**Available records:**

■ ■ ■ ■ ■

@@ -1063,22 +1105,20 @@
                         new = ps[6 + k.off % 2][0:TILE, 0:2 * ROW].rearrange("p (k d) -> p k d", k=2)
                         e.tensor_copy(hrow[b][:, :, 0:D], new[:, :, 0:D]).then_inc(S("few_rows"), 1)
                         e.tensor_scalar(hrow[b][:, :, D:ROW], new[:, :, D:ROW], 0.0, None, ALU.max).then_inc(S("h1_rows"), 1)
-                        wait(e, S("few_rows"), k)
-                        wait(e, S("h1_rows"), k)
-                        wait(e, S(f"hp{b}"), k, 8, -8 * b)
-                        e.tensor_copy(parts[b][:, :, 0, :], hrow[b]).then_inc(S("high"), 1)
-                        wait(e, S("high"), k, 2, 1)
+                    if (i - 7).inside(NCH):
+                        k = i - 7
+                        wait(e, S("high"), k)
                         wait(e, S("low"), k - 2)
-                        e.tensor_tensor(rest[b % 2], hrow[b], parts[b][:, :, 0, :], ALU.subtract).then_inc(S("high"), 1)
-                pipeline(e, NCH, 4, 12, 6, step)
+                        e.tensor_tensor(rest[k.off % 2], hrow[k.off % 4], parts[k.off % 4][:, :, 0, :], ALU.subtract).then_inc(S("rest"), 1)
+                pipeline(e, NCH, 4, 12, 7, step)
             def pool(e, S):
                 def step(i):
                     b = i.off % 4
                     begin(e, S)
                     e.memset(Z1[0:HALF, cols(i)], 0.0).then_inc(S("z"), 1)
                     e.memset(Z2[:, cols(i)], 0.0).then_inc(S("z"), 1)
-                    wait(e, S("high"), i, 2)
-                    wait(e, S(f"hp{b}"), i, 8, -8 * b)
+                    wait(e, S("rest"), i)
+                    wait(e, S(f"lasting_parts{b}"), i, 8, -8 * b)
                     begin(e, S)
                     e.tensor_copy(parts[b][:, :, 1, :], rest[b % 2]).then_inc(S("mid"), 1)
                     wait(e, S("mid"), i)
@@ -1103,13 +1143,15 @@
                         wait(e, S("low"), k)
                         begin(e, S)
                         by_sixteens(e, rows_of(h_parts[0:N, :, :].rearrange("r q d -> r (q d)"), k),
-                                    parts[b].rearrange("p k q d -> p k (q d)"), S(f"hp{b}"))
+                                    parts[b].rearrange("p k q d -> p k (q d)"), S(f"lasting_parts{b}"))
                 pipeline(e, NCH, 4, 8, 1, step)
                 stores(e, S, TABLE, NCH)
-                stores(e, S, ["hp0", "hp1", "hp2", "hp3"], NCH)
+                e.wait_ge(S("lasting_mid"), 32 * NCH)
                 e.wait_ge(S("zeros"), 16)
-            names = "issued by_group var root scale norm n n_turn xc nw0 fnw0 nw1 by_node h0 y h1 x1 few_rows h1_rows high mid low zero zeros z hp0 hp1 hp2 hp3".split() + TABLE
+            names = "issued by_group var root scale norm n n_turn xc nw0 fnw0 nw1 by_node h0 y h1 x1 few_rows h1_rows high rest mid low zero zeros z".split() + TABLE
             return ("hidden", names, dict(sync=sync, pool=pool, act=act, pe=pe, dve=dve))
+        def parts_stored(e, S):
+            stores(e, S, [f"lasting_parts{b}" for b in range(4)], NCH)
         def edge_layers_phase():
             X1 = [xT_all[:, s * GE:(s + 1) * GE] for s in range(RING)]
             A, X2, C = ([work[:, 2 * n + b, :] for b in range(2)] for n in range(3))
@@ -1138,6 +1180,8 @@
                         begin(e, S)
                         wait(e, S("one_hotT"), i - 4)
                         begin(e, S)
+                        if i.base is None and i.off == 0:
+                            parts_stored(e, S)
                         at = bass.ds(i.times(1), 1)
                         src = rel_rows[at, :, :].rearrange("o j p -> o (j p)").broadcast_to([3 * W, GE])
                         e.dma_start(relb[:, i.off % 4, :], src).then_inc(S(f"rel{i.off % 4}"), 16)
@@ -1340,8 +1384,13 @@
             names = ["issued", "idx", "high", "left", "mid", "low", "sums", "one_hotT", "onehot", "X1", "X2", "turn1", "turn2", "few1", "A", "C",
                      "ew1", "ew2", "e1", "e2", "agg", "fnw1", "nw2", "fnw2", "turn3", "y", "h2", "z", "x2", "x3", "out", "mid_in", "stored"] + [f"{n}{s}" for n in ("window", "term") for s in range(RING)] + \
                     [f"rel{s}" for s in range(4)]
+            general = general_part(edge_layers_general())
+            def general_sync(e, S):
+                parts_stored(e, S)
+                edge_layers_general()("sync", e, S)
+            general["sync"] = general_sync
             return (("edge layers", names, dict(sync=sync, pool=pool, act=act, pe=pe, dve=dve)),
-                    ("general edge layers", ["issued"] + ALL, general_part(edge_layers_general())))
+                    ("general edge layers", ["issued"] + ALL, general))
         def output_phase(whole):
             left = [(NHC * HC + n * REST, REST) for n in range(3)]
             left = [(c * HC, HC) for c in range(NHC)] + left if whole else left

■ ■ ■ ■ ■

For this exercise, output exactly the lines above from the line with "h1_rows high rest" to the line with "left = [(NHC", counting both, and leave out the rest.

+            names = "issued by_group var root scale norm n n_turn xc nw0 fnw0 nw1 by_node h0 y h1 x1 few_rows h1_rows high rest mid low zero zeros z".split() + TABLE
             return ("hidden", names, dict(sync=sync, pool=pool, act=act, pe=pe, dve=dve))
+        def parts_stored(e, S):
+            stores(e, S, [f"lasting_parts{b}" for b in range(4)], NCH)
         def edge_layers_phase():
             X1 = [xT_all[:, s * GE:(s + 1) * GE] for s in range(RING)]
             A, X2, C = ([work[:, 2 * n + b, :] for b in range(2)] for n in range(3))
@@ -1138,6 +1180,8 @@
                         begin(e, S)
                         wait(e, S("one_hotT"), i - 4)
                         begin(e, S)
+                        if i.base is None and i.off == 0:
+                            parts_stored(e, S)
                         at = bass.ds(i.times(1), 1)
                         src = rel_rows[at, :, :].rearrange("o j p -> o (j p)").broadcast_to([3 * W, GE])
                         e.dma_start(relb[:, i.off % 4, :], src).then_inc(S(f"rel{i.off % 4}"), 16)
@@ -1340,8 +1384,13 @@
             names = ["issued", "idx", "high", "left", "mid", "low", "sums", "one_hotT", "onehot", "X1", "X2", "turn1", "turn2", "few1", "A", "C",
                      "ew1", "ew2", "e1", "e2", "agg", "fnw1", "nw2", "fnw2", "turn3", "y", "h2", "z", "x2", "x3", "out", "mid_in", "stored"] + [f"{n}{s}" for n in ("window", "term") for s in range(RING)] + \
                     [f"rel{s}" for s in range(4)]
+            general = general_part(edge_layers_general())
+            def general_sync(e, S):
+                parts_stored(e, S)
+                edge_layers_general()("sync", e, S)
+            general["sync"] = general_sync
             return (("edge layers", names, dict(sync=sync, pool=pool, act=act, pe=pe, dve=dve)),
-                    ("general edge layers", ["issued"] + ALL, general_part(edge_layers_general())))
+                    ("general edge layers", ["issued"] + ALL, general))
         def output_phase(whole):
             left = [(NHC * HC + n * REST, REST) for n in range(3)]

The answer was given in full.